Turns the graph into a tree by calling make_acyclic followed by make_undirected. Sets the `BLOB` flag to `False`.

This approach may not be reasonable for all applications. For other ways to convert blobs to trees, see spanning trees.

**make_blob** ()

Make the graph into a blob (the opposite of a tree). This does nothing
except set the `BLOB` flag.

**is_multi_connected** ()

Returns `True` if the graph is multi-connected (multiple edges between a single pair of nodes).

**is_singly_connected** ()

Returns `True` if the graph does not have multiple edges between a single pair of nodes.

**make_multi_connected** ()

Allow the graph to be multi-connected from this point on. This does
nothing except set the `MULTI_CONNECTED` flag.

**make_singly_connected** ()

For each pair of nodes, leave only one remaining edge in either direction. Restrict the graph to being singly-connected from this point on.

**is_self_connected** ()

Returns `True` if the graph is self-connected. When `True` the graph
has edges pointfrom from one node to that same node.

**make_self_connected** ()

Allow the graph to be self-conncted from this point on. This does nothing except set the `SELF_CONNECTED` flag.

**make_not_self_connected** ()

Remove all self-connections and restrict the graph to have no self-connections from this point on.

Here, a "subgraph" is defined as a connected group of nodes. A graph contains multiple subgraphs when the graph does not have a single root node from which all other nodes can be reached.

**get_subgraph_roots** ()

Returns a lazy iterator over each of the subgraph roots. Performing a breadth-first or depth-first search from each of this nodes will visit every node in the graph. Currently this algorithm has been tested for undirected graphs only, but it should also work for directed graphs.

**size_of_subgraph** (*value*)

or

**size_of_subgraph** (*node*)

Returns the size of the subgraph rooted at the given node. In other words, this returns the number of nodes reachable from the given node.

**is_fully_connected** ()

Returns `True` if there is only one subgraph in the graph. In other words it returns
`True` if the number of nodes reachable from the first inserted node is equal to the
overall number of nodes. Currently this algorithm is only defined for undirected graphs.

**copy** (*flags* = `FREE`)

Copies a graph (optionally specifying new flags for the new graph).

In some cases, copying the graph to a new graph type may be faster than using one of the in-place conversion functions.

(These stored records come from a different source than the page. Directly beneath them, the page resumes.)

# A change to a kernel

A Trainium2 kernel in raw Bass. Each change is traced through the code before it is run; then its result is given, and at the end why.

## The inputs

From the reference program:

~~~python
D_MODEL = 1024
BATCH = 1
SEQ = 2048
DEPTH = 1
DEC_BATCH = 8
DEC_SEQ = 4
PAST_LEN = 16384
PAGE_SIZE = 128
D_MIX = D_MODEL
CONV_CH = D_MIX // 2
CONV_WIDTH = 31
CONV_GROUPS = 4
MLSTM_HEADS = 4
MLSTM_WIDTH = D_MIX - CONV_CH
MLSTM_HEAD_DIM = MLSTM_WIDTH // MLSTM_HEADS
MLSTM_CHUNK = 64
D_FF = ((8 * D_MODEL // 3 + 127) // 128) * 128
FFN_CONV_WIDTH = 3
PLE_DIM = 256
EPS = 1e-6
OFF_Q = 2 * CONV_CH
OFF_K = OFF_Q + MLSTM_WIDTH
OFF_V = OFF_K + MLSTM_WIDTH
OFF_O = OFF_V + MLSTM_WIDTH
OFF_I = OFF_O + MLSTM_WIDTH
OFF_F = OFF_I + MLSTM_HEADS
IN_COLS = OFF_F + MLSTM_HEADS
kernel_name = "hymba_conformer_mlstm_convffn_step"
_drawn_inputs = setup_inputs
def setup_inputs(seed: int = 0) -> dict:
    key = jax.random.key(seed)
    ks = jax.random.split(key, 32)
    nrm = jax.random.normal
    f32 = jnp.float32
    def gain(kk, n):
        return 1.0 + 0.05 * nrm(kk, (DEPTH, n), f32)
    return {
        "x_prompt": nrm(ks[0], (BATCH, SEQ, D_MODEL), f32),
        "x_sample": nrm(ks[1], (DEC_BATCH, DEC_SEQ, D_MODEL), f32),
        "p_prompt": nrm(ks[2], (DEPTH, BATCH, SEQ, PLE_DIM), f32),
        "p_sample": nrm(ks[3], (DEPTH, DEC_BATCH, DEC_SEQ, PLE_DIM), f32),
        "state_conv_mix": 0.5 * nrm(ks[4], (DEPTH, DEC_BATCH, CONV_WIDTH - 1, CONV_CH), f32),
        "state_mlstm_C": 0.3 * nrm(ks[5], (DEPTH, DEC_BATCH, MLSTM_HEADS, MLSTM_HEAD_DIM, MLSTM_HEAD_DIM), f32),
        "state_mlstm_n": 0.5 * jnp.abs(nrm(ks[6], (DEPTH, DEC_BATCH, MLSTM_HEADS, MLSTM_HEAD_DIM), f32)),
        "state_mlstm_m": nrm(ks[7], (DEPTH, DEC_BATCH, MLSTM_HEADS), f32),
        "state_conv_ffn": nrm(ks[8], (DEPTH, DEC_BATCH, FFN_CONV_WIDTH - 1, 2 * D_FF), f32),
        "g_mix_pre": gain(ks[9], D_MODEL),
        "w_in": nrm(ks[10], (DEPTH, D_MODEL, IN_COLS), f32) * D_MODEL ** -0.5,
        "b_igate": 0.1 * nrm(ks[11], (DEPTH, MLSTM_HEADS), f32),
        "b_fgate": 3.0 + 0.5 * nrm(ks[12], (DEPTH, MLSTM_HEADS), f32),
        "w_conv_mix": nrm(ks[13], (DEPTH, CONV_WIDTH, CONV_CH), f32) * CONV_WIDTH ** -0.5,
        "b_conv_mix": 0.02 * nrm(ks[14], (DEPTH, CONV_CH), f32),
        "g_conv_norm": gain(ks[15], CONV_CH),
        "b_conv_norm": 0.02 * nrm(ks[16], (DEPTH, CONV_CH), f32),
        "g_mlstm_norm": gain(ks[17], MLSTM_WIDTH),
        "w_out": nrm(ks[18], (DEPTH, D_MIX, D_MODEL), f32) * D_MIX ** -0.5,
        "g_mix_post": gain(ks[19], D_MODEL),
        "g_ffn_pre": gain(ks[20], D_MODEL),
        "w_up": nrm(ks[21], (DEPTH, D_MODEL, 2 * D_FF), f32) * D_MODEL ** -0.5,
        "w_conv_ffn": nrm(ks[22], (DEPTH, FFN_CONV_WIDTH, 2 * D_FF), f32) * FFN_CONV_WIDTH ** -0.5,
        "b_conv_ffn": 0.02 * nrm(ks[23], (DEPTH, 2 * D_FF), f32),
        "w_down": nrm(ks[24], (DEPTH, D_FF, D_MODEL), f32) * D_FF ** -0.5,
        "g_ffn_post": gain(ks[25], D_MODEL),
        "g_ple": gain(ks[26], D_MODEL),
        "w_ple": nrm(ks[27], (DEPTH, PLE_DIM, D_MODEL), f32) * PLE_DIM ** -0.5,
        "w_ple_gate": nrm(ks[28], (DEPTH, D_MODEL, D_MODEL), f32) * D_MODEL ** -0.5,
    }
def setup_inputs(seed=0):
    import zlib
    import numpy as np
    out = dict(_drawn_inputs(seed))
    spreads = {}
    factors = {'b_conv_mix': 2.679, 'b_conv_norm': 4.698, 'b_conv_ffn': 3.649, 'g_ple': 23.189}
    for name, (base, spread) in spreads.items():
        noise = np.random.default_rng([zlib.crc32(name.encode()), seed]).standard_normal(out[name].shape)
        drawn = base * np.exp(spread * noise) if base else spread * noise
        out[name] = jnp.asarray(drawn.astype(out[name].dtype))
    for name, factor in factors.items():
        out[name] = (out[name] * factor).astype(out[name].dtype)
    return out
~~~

See Graph constructor for a definition of *flags*.

**has_flag** (*flag*)

Returns `True` when the given flag is set in the graph. *flag* can be a single flag or
or-combination of flags which are documented in Graph constructor .

**has_path** (*from_node*, *to_node*)

Returns `True` when *to_node* is reachable starting at *start_node*.
*start_node* and *to_node* can be a Node object or a node's value.

*nnodes*:The number of nodes in the graph.

*nedges*:The number of edges in the graph.

*nsubgraphs*:The number of subgraphs.

**BFS** (*value* or *node*)

A lazy iterator that returns the nodes in breadth-first order starting from the given *value* or *node*. Note that the starting node is included in the returned nodes.

**DFS** (*value* or *node*)

A lazy iterator that returns the nodes in depth-first order starting from the given *value* or *node*. Note that the starting node is included in the returned nodes.

**dijkstra_shortest_path** (*value* or *node*)

Calculates the shortest path from the given node to all other reachable nodes using Djikstra's algorithm.

The return value is a dictionary of paths. The keys are destination node identifiers and the values are tuples of the form

(distance,nodes)

where distance is the distance traveled from the given node to the destination node and *nodes* is a list of node identifiers in the shortest path to reach the destination node.

This algorithm will use the *cost* values associated with each edge if they are given.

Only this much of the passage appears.